<<<<

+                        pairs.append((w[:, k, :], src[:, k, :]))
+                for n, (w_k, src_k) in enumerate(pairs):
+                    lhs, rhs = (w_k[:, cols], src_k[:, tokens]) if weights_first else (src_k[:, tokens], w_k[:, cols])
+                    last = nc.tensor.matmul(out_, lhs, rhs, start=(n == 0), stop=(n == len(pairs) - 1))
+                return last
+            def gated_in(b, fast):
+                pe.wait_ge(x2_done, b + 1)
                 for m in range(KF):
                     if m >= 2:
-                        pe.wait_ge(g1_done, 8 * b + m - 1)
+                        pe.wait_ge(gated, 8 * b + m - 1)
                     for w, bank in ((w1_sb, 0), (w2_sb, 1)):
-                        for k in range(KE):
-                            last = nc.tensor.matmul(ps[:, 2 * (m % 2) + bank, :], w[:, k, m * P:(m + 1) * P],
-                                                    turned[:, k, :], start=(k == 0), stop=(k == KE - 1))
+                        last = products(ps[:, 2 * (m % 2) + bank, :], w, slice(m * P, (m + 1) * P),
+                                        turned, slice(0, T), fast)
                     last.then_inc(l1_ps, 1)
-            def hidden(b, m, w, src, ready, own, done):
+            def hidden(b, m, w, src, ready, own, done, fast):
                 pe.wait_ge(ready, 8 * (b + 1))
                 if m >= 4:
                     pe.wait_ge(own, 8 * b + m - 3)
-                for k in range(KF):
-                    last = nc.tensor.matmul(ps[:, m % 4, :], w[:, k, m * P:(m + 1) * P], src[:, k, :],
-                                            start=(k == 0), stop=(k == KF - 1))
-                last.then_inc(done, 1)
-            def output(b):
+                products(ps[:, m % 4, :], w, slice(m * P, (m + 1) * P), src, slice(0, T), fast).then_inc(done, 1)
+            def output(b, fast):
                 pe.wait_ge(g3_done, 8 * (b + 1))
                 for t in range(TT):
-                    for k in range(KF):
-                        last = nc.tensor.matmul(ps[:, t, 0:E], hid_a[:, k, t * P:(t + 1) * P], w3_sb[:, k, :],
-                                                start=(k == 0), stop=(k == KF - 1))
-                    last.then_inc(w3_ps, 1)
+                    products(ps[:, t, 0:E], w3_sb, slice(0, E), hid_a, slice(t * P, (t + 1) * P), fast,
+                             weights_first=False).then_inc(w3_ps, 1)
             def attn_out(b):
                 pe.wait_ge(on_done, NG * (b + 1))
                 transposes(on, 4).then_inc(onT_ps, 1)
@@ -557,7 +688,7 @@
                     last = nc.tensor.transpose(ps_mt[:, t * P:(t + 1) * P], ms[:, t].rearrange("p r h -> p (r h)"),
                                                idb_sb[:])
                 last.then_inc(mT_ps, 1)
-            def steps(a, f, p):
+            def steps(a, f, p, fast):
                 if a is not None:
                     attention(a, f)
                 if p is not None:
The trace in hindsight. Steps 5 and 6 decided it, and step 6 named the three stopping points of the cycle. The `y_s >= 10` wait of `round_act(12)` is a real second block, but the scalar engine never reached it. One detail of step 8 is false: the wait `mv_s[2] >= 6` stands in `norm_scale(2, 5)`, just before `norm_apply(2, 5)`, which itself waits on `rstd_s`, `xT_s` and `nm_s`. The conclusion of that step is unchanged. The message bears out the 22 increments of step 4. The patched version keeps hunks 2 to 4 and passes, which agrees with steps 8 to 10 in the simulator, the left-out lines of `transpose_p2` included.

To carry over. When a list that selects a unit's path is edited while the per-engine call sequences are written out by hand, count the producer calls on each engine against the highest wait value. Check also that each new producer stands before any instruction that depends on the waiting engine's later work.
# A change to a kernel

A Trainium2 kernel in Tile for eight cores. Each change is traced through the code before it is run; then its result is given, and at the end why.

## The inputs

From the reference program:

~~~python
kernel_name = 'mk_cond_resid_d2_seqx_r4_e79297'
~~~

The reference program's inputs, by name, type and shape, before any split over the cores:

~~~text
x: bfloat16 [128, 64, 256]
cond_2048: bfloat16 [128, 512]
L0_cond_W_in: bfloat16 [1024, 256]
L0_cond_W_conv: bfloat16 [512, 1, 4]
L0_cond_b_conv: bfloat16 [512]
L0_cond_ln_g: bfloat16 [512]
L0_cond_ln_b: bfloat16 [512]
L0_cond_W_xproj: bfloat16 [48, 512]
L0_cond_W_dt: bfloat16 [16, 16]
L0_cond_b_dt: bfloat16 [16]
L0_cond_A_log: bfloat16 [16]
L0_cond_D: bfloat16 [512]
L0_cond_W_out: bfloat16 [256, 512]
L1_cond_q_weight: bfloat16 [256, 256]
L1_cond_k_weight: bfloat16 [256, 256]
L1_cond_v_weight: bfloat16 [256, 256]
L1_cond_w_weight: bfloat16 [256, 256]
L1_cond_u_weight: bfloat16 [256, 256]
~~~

>>>>

WHAT YOU WILL DO: Look for the string "inputs" in the records, and copy every line where it is found.

OUTPUT:
## The inputs
The reference program's inputs, by name, type and shape, before any split over the cores:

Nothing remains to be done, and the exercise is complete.